La lapide al Parco Valsesia (Foto di Gariwo)

La lapide al Parco Valsesia (Foto di Gariwo)

Il Comitato per la Foresta dei Giusti ha proposto al Comune di Milano di dedicare un parco cittadino alla memoria degli italiani perseguitati in URSS dal terrore staliniano. 
Oltre ai numerosi antifascisti fuggiti dall'Italia, fu sterminata l'intera comunità di origine italiana residente in Crimea. 
La Giunta Comunale di Milano ha deliberato che il Parco Valsesia sia intitolato "Alla memoria delle vittime italiane del GULag", con deposizione di una lapide a ricordo della loro tragedia.

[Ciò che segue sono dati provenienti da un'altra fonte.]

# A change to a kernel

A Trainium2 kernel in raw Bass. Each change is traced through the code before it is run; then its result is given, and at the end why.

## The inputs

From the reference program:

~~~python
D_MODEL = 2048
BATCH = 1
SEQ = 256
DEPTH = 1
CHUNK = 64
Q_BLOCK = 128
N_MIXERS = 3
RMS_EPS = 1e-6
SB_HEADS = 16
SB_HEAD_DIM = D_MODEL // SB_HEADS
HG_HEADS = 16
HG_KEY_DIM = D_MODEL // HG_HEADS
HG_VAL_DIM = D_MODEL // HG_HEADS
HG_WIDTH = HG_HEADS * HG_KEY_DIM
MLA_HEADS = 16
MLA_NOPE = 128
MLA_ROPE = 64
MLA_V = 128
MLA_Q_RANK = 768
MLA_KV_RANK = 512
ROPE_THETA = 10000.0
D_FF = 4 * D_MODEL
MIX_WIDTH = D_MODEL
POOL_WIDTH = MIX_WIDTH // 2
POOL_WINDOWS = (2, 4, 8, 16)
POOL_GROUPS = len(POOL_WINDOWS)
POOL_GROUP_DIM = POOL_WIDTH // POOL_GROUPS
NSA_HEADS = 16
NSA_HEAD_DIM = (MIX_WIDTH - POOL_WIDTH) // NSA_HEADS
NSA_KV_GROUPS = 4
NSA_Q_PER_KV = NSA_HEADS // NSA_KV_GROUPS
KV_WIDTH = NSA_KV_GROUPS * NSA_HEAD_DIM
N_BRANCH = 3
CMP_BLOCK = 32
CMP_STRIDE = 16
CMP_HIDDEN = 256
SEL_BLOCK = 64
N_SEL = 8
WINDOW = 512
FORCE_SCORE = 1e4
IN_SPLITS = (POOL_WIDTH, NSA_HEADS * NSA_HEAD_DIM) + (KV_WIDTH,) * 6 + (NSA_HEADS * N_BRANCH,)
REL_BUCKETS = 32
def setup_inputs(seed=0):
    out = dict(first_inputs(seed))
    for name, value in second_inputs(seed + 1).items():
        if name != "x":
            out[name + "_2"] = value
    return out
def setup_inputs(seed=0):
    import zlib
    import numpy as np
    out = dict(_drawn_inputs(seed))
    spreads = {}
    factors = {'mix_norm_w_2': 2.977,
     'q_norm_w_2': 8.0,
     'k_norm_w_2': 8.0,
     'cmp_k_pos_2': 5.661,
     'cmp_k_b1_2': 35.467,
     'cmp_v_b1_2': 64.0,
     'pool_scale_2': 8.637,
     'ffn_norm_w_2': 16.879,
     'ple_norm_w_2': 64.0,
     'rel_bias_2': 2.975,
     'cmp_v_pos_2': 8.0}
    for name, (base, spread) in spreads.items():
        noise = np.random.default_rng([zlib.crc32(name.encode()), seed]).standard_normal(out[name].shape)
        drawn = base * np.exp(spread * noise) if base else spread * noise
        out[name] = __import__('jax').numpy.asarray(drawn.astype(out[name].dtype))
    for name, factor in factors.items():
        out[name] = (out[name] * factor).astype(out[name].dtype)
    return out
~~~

Inaugurazione 10 novembre 2005

Conferenza 9 novembre 2005 a Palazzo Marino con i parenti delle vittime: interventi, ricordi e testimonianze


Programma
DUE GIORNI PER NON DIMENTICARE

Mercoledì 9 novembre 2005, ore 17.00
OMAGGIO ALLE VITTIME ITALIANE DEL GULAG
Milano, Palazzo Marino, Sala Alessi, Piazza Scala, 2

Saluto delle autorità comunali.
Interventi di

- Gabriele Nissim, presidente del Comitato per la Foresta dei Giusti
- Elena Dundovich, docente dell’Università di Viterbo
- Anatolij Razumov, fondatore del Martirologio di San Pietroburgo
- Testimonianze di alcuni parenti delle vittime italiane, tra cui Luciana De Marchi, Attilio Tonolo, Parisina Baccalà, Vladimiro Bertazzoni e Francesca Gori ed Emanuela Guercetti a nome di Memorial Italia

Giovedì 10 novembre 2005, ore 11.00
PARCO VALSESIA (Milano, ingresso via Bagarotti, MM1 Bisceglie + autobus 58)

Cerimonia di posa di una lapide alle “Vittime italiane del GULag”
Interverranno le autorità comunali, esponenti del Comitato promotore, parenti delle vittime, classi di studenti e il Coro del liceo Volta

A conclusione del convegno del dicembre 2003 I Giusti del GULag alcuni parenti delle vittime italiane avevano espresso l’auspicio che Milano ricordasse questi connazionali, più di mille (1028), finiti nei gulag o fucilati durante il grande terrore staliniano. La metà apparteneva alla comunità italiana di Kerc, in Crimea, gli altri erano per lo più emigrati politici antifascisti, soprattutto militanti comunisti. 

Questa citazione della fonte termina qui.